March 9, 2009, 8:25 PM

RE: ART/WORK

I must say I like
the title...

39.

Jack

March 9, 2009, 8:27 PM

I see, Franklin. That clarifies things significantly. Still, though I don't know anything about her, you're probably selling HDB short. I doubt she'd be so thin-skinned that she couldn't blow off a rather innocuous throwaway comment from a stranger who can mean nothing to her, and which was obviously not personal, since there's absolutely nothing personal between us. However, I understand where you're coming from; your point has been taken.

40.

Franklin

March 9, 2009, 8:29 PM

Thank you, Jack. I appreciate that.

41.

Chris Rywalt

March 9, 2009, 9:51 PM

If she's the gallery director and not the lawyer, she's probably thin-skinned enough to make a voodoo doll of Franklin just for the negativity in his comments section.

42.

Barbara J Carter

March 9, 2009, 11:50 PM

I'm de-lurking to thank you for this review. I'm not sure my sagging art business bookshelf requires the addition of yet another tome, but I very much appreciate hearing about it.

And may I just say that it's a real pleasure to read such a well-written blog post. Thank you for using the English language to such good effect.

43.

David

March 10, 2009, 6:59 AM

Good post Franklin, as always. Advice to "act like you're running a business" is the bottom line. As for the name game, you knew that Shamim Monin would push their buttons. And maybe one of these books has a chapter on how to psych out Shamim Monin.

44.

Jack

March 10, 2009, 8:05 AM

It's not a question of psyching out Shamim Momin and similar types, but rather tuning them out. It's hard to believe BS has such a long shelf life, but I suppose it always has had, among the sufficiently clueless (or sufficiently vested in profiting from it).

45.

Franklin

March 10, 2009, 11:10 AM

Thanks all, most recently to Barbara and David.

46.

MC

March 11, 2009, 10:07 AM

Here's a link to an NPR bit on "teaching artists to act like business people"...

47.

Milé Murtanovski

March 11, 2009, 3:12 PM

Thanks for another great post, Franklin.

I picked up the Caroll Michels book back in the fall, have read most of it, and only now have the time to actually act on much of what she's written about.
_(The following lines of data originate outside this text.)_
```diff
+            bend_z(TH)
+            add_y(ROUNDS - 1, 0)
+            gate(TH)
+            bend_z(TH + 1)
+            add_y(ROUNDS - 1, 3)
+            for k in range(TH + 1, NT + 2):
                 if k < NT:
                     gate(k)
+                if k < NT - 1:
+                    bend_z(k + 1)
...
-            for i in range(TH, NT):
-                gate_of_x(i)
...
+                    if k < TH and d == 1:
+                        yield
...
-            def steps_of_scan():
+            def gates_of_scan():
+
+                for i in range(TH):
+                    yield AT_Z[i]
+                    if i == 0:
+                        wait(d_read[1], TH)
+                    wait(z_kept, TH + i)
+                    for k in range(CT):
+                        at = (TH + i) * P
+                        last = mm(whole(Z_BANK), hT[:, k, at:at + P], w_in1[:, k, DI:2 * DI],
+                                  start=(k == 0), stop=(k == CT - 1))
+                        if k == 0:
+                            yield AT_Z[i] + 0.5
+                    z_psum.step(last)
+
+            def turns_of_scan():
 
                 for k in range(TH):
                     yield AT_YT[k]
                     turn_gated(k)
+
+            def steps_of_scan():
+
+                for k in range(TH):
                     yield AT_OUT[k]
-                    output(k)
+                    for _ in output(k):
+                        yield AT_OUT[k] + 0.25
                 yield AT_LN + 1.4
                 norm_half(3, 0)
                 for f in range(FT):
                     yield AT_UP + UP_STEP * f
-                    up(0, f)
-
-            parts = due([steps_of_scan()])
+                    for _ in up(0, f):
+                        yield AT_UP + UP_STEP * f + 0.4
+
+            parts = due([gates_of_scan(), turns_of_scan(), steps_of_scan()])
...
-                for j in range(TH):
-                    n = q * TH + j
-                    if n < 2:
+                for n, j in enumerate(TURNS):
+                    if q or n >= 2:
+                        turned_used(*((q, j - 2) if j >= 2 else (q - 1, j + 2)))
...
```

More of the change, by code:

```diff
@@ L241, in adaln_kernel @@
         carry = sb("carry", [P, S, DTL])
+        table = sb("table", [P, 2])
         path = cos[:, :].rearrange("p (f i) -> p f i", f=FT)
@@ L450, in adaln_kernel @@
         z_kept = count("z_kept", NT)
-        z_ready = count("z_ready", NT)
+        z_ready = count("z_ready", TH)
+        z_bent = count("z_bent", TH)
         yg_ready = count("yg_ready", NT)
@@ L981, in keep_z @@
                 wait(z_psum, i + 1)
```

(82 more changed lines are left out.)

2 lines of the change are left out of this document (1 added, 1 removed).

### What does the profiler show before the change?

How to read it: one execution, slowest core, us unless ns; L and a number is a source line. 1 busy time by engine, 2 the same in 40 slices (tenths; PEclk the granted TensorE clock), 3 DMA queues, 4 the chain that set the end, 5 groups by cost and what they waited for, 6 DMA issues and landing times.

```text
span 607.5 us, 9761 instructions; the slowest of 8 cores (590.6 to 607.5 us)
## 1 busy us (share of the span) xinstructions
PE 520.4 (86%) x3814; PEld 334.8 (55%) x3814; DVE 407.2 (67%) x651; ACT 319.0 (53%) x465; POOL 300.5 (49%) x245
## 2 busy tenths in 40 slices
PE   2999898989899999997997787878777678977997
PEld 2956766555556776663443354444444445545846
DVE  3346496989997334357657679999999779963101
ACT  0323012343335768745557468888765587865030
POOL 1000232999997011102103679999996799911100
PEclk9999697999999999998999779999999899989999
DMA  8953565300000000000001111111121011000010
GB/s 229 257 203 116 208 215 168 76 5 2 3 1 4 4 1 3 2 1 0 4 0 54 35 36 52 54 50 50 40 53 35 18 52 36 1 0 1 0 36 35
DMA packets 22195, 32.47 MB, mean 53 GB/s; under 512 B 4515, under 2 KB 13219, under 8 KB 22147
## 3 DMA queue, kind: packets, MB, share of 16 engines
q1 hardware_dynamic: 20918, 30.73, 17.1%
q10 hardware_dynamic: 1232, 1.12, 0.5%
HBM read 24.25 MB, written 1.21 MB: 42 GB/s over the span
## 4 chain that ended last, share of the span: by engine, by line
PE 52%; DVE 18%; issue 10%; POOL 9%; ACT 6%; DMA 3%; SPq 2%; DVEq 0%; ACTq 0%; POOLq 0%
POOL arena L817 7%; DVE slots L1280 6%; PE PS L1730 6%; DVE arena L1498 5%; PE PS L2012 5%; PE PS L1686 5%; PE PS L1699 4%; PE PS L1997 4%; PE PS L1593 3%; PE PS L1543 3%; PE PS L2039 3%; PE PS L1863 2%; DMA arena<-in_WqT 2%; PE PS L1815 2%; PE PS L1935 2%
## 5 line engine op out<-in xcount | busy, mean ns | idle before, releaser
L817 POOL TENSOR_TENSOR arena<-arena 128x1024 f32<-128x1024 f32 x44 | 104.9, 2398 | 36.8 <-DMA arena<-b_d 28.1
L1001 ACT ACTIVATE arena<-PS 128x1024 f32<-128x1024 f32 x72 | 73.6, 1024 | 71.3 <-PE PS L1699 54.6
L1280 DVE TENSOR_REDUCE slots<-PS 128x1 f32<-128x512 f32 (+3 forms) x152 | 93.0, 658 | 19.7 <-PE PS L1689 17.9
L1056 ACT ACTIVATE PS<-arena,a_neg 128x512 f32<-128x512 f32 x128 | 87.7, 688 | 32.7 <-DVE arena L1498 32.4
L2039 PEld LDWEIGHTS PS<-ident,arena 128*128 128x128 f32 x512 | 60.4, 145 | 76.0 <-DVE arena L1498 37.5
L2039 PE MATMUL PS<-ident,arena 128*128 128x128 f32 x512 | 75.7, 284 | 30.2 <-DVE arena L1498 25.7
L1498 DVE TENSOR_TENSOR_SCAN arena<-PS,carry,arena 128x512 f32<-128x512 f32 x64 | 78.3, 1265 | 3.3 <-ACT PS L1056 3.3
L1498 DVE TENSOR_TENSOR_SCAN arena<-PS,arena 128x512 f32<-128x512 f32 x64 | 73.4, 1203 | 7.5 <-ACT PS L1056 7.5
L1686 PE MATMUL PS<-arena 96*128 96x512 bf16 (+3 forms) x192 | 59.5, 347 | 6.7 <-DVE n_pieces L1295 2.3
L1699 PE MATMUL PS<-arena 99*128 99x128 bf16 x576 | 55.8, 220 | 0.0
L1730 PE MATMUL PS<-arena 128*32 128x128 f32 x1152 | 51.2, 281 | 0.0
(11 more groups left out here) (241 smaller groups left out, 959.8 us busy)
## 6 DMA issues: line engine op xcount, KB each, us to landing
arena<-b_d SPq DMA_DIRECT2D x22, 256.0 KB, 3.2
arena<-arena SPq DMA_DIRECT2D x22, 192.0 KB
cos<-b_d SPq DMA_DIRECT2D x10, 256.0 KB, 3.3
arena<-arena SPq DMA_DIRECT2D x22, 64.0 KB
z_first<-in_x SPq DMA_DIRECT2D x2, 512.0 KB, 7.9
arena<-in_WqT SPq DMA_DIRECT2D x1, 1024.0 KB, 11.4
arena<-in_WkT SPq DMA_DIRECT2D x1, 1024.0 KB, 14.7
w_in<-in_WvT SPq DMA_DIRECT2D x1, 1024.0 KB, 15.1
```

Do you think Art/Work would complement the Michels book? It sounds like it has some interesting practical notes and suggestions.

Also, I recently showed your wonderful comic art to a friend and he really enjoyed the simplicity of your paintings. He's an artist as well and has a gift of simplification that, after years of working out realism, I'd have to practice like hell to match.
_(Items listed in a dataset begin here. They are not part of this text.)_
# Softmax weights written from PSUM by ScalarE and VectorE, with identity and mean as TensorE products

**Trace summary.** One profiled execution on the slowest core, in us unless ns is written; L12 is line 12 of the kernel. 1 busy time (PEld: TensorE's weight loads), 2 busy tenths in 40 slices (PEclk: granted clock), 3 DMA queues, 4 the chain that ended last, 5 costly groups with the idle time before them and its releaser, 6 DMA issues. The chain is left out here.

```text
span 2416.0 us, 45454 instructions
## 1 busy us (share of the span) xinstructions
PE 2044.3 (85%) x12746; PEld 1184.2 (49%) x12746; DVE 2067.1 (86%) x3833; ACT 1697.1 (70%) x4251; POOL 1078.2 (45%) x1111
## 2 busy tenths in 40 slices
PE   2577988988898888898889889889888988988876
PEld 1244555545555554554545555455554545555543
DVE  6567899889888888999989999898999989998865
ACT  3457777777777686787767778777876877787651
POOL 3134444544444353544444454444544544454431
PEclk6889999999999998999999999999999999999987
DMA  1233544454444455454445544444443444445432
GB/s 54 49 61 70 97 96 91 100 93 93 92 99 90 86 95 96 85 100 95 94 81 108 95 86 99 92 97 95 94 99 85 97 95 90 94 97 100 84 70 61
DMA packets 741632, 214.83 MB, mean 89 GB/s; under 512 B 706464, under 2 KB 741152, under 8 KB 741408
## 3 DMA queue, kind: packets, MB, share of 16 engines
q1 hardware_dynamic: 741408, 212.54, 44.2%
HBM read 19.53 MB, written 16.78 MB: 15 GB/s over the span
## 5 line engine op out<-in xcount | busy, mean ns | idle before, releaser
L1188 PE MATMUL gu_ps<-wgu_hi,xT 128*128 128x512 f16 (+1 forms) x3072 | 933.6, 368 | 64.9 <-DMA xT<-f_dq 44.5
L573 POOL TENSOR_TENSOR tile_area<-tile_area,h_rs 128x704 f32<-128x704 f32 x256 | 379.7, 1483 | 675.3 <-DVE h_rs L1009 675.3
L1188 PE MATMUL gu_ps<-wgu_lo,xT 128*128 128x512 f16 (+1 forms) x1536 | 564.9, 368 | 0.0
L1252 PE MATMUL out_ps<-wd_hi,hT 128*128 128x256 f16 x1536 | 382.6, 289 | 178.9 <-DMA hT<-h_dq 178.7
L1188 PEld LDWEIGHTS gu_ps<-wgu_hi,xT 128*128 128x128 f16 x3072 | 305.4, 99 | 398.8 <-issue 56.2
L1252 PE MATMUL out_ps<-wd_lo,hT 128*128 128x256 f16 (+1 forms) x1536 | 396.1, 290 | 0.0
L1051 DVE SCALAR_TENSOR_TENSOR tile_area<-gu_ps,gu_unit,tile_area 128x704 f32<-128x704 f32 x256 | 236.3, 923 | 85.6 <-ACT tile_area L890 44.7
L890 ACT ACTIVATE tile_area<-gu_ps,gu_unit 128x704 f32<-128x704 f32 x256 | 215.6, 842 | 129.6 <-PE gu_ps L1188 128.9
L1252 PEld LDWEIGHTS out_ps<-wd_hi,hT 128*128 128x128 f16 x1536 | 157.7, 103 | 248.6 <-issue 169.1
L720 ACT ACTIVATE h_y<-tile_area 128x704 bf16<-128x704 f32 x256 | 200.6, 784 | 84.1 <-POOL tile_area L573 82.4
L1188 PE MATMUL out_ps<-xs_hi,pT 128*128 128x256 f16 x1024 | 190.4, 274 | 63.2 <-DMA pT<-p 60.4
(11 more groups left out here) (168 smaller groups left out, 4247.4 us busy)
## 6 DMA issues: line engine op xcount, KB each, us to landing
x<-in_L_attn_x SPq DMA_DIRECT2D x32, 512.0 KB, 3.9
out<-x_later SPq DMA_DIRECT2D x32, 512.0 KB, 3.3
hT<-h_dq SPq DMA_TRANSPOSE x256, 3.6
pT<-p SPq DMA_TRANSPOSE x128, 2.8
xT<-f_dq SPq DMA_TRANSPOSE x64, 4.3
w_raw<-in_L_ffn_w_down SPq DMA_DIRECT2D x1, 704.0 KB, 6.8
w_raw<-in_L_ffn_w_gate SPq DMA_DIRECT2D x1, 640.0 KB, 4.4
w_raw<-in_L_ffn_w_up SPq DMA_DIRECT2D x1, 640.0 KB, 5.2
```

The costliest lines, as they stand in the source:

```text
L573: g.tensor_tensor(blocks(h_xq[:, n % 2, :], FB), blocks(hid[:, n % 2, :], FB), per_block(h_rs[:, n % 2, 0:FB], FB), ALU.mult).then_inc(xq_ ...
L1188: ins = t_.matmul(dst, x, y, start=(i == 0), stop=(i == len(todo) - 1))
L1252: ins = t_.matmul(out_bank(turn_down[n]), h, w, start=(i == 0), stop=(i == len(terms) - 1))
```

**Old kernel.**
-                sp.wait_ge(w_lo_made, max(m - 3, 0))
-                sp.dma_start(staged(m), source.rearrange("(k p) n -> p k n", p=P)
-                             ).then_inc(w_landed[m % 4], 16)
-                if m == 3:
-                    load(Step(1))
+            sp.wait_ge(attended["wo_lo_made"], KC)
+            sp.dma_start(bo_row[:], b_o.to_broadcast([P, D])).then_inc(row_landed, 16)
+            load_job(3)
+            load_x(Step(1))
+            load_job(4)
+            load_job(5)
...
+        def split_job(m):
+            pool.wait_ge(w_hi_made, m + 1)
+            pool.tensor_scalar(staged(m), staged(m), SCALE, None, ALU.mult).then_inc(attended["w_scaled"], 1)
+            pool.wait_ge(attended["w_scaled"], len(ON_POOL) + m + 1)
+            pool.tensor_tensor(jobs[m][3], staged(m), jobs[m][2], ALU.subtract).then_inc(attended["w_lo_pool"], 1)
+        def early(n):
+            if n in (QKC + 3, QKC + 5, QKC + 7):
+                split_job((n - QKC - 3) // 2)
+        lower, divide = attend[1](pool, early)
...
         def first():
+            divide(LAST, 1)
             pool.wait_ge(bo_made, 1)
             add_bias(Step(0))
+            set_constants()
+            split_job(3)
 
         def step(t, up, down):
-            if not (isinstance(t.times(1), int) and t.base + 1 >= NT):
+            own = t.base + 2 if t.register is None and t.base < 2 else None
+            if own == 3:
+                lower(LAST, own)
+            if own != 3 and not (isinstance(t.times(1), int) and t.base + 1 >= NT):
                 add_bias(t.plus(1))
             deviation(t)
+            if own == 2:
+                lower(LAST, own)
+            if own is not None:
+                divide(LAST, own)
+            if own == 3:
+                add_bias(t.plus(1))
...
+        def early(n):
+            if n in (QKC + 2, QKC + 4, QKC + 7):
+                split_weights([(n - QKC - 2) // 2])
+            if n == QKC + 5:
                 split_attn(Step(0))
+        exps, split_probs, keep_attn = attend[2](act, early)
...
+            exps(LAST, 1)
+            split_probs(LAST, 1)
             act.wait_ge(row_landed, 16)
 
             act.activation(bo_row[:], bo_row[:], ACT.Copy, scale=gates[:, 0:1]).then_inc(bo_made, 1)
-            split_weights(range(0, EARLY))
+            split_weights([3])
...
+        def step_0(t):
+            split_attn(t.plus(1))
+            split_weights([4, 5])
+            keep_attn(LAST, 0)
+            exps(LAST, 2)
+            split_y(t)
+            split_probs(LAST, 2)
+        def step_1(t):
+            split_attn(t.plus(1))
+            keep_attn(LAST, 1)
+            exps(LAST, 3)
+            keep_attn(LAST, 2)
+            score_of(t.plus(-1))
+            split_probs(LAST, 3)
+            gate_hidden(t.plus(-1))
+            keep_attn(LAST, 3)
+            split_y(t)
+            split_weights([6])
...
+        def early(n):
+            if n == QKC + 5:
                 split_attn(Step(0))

Also-also, I enormously enjoyed the "Unsolicited Advice" post as well as the "Starups in 13 Sentences" posts. I looked around at Graham's site and found another positive and helpful essay: http://www.paulgraham.com/die.html

Thanks, Franklin!
Milé

48.

Chris Rywalt

March 12, 2009, 8:34 AM

I have a funny thing to note after reading that essay, Milé. Thanks for that, by the way.
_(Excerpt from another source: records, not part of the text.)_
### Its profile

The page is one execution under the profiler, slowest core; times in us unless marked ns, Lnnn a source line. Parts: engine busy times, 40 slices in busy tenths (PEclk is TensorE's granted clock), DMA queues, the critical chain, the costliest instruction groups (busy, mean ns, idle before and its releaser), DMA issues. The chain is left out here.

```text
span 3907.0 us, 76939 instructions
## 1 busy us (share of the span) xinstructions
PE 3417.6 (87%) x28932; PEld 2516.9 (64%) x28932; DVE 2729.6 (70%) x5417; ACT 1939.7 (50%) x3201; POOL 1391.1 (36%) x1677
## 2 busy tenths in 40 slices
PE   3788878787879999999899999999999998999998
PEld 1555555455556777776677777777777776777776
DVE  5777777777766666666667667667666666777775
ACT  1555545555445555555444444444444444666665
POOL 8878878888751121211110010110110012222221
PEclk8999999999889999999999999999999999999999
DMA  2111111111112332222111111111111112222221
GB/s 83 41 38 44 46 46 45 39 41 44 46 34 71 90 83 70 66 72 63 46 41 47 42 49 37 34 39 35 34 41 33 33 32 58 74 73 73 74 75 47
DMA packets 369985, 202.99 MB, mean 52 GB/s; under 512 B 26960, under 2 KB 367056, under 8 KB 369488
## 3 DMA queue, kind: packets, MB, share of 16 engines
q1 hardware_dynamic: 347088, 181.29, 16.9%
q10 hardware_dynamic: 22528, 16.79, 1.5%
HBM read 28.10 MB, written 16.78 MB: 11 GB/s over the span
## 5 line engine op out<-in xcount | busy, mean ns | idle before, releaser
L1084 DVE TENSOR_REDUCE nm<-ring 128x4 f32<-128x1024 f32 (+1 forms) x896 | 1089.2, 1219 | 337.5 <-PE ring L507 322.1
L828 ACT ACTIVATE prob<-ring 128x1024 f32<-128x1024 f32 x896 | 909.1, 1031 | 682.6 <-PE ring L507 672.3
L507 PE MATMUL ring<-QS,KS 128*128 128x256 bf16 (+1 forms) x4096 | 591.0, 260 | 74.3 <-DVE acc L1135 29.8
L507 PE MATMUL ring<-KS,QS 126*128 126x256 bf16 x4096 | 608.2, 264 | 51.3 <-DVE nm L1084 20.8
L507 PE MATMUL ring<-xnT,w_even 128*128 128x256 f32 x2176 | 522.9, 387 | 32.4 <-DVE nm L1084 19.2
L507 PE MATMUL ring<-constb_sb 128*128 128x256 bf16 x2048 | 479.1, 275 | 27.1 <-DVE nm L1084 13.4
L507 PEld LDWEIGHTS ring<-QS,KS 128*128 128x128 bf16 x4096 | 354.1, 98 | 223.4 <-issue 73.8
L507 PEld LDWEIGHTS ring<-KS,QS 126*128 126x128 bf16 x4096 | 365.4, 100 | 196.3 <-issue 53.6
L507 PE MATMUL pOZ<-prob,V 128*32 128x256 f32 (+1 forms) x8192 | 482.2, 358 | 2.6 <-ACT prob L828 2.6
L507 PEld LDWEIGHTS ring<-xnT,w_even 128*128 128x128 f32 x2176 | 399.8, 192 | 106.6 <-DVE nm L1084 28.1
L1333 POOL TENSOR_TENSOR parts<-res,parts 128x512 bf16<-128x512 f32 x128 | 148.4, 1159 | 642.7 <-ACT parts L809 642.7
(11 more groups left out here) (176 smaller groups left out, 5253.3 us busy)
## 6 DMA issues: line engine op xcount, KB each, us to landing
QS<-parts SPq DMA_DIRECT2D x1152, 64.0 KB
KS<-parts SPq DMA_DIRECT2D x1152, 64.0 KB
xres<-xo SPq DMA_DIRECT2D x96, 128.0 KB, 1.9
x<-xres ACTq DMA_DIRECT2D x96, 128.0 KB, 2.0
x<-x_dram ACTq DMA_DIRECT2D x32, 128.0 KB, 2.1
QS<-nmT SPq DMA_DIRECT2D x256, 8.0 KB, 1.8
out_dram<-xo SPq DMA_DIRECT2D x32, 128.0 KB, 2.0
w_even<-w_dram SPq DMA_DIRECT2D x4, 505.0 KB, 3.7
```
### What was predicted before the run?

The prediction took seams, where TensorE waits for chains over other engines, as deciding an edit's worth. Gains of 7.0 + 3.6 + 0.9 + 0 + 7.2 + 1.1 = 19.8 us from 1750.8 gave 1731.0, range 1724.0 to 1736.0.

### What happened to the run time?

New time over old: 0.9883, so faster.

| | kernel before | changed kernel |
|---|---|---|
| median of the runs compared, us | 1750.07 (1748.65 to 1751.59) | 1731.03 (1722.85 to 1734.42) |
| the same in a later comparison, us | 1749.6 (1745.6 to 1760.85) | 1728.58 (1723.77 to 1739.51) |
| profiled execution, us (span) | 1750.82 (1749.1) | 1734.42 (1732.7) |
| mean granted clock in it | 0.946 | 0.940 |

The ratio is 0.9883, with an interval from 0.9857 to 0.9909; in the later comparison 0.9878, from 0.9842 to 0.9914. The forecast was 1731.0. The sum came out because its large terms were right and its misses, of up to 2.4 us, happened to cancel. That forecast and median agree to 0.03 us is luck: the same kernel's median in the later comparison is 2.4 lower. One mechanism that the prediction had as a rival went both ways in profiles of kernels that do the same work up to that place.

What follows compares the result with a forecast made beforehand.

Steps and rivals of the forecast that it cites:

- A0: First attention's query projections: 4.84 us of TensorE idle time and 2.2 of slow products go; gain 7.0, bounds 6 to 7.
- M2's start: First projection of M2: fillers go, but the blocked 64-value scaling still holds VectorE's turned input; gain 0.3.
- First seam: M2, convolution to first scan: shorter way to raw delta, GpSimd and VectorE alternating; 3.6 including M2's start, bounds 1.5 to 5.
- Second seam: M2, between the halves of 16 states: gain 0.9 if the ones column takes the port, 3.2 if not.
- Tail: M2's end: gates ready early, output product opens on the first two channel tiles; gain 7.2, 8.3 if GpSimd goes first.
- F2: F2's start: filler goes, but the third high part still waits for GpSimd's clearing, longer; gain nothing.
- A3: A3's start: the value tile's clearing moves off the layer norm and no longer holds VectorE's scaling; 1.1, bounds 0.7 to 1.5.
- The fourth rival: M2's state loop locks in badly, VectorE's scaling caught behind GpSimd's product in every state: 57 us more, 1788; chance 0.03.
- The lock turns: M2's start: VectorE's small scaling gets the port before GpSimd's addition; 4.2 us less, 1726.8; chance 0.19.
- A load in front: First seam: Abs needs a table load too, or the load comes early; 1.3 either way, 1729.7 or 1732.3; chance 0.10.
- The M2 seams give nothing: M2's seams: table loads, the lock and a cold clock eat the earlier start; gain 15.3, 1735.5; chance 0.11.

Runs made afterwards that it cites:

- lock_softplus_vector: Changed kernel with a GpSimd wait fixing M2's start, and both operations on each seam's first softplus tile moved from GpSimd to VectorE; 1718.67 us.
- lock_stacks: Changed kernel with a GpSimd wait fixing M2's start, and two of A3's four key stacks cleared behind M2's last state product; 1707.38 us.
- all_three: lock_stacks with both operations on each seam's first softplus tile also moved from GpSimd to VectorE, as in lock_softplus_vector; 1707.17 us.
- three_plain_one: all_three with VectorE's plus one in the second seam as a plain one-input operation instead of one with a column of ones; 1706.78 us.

Graham writes: "You've probably noticed that having dinners every Tuesday with us and the other founders causes you to get more done than you would otherwise, because every dinner is a mini Demo Day. Every dinner is a kind of a deadline. So the mere constraint of staying in regular contact with us will push you to make things happen, because otherwise you'll be embarrassed to tell us that you haven't done anything new since the last time we talked."

I've found that this is exactly how my studio works. Because I share a studio with other people (not fine artists -- a couple of comic book pencillers and some writers) I feel I have to show up there and do stuff every so often or they'll wonder where I've been. I actually have done more art in a studio costing around $400 per month (rent and commuting costs) and an hour and a half away from my house than I ever did in my own bedroom.

Graham adds, "If this works, it would be an amazing hack." I have to agree: It's not just amazing, it's really amazingly surprising, too.